- Also known as: Love in the dock
- حب في قفص الاتهام
- Genre: Soap opera
- Written by: Ben Sufyan Zarah laajaimi
- Story by: Soufiane Ben Zarara
- Directed by: Bachir Sellami
- Starring: Sara Lalama Bahia Rachedi Amel Himer Mohammed Adjaimi
- Country of origin: Algeria
- Original language: Arabic
- No. of seasons: 1
- No. of episodes: 30

Production
- Production location: Algeria
- Running time: 45 minutes
- Production company: EPTV GROUP

Original release
- Network: Télévision Algérienne
- Release: 18 June – 16 July 2015

= Hob Fi Kafas El Itiham =

Algerian television soap opera

Love in the dock (حب في قفص الاتهام; Hob Fi Kafas El Itiham) is an Algerian television soap opera directed by Bachir Sellami. Broadcast from 18 June to 16 July 2015, the show aired on the channel A3 on Télévision Algérienne.
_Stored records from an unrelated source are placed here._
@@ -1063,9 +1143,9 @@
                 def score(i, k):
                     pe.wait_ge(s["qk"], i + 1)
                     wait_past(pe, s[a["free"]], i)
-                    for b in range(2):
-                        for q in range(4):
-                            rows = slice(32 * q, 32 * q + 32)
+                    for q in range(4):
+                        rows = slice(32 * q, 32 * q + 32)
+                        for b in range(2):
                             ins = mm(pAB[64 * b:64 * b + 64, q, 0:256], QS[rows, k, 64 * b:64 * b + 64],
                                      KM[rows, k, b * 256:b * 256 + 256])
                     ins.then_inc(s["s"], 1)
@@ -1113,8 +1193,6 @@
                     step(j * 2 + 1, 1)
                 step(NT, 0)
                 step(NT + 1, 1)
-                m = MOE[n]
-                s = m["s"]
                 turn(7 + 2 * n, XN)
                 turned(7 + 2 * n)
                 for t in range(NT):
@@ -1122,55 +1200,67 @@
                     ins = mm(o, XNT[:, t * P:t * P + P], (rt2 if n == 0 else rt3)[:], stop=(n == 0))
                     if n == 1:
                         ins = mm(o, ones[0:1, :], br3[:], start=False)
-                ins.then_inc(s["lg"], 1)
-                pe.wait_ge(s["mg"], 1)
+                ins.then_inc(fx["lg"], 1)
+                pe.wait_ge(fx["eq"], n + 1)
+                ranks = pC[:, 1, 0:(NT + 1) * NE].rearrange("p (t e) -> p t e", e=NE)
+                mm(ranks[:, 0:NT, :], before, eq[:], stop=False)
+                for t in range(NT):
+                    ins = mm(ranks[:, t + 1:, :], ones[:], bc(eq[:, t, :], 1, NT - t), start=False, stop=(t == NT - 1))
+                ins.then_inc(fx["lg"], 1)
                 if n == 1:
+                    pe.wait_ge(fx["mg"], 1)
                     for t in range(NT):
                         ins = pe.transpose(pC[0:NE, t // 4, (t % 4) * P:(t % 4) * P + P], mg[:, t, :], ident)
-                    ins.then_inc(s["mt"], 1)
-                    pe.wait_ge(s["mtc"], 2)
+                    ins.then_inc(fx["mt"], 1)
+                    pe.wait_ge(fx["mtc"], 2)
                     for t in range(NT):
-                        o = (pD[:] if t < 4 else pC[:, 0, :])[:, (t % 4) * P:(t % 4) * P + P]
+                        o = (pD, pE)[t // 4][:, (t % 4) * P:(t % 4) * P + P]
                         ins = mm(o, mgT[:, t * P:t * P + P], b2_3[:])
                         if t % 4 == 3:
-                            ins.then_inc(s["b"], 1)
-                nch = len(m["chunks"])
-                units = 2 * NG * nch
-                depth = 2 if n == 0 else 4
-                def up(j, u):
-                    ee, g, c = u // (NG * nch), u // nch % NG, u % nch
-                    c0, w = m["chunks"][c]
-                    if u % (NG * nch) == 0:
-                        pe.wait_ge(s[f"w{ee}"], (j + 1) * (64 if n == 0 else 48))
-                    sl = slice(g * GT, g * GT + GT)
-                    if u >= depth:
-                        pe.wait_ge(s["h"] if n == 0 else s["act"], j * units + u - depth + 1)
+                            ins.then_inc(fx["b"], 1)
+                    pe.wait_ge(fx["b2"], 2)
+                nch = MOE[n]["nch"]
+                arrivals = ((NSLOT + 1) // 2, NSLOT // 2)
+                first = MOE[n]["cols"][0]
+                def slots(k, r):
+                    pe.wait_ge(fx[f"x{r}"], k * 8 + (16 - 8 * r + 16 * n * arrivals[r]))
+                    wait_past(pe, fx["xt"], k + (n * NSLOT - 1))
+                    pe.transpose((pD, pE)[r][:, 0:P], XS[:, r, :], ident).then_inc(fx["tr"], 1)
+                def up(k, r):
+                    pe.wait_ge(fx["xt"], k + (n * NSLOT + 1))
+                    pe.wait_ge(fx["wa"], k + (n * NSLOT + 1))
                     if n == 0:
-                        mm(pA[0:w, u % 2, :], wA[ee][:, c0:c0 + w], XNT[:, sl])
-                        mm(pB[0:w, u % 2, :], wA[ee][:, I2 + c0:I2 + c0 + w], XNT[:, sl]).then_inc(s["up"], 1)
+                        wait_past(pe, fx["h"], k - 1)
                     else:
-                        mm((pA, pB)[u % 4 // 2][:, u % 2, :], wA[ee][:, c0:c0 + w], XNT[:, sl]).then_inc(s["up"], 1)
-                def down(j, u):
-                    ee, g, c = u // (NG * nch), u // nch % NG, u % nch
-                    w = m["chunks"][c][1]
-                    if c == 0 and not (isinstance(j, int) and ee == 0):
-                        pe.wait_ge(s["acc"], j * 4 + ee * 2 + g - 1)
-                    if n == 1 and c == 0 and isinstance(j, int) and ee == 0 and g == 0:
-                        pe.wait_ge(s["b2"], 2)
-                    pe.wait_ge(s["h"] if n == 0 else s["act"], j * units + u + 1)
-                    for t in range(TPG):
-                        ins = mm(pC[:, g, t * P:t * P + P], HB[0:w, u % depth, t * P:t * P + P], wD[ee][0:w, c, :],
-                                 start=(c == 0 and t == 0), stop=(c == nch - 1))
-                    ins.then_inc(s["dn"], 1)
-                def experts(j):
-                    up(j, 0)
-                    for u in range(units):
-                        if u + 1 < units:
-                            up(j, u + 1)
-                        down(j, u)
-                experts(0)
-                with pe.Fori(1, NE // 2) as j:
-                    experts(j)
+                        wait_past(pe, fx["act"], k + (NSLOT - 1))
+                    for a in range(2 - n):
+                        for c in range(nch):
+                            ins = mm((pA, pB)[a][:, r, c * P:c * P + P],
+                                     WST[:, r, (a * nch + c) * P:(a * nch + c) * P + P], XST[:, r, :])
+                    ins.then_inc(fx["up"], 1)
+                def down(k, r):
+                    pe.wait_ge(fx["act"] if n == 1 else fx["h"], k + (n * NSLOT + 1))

The show aired during Ramadan, the month of fasting and religious observance in Islam.

== Premise ==
The series follows Yasmine, a young woman from a respectable, conservative Algerian family. Yasmine travels to the United States to complete her education, but ends up marrying a member of the Algerian American community and becomes pregnant. She returns to Algeria, hiding her marriage and pregnancy from her family.

== Cast ==

- Sara Lalama as Yasmine, (2015)
- Bahia Rachedi
- Amel Himer as Zainab, Yasmine's mother (2015)
- Mohamed Adjaimi as Hussein, Yasmine's father (2015)
- Ammar ?
- Sikritir Mimouni as Tariq
- Mustapha Laribi
- Abdel Nour Ba'omar as Riad
- Louisa Arpag
- Vezah Tokorta
- Nawal Fayza
- Noureddine Boussouf
- Jamal Awan
- Zakaria bin Mohammed
- Amal Hanifa
- Suha Oolhy

== Release ==
The show was released on 18 June 2015 on the channel A3.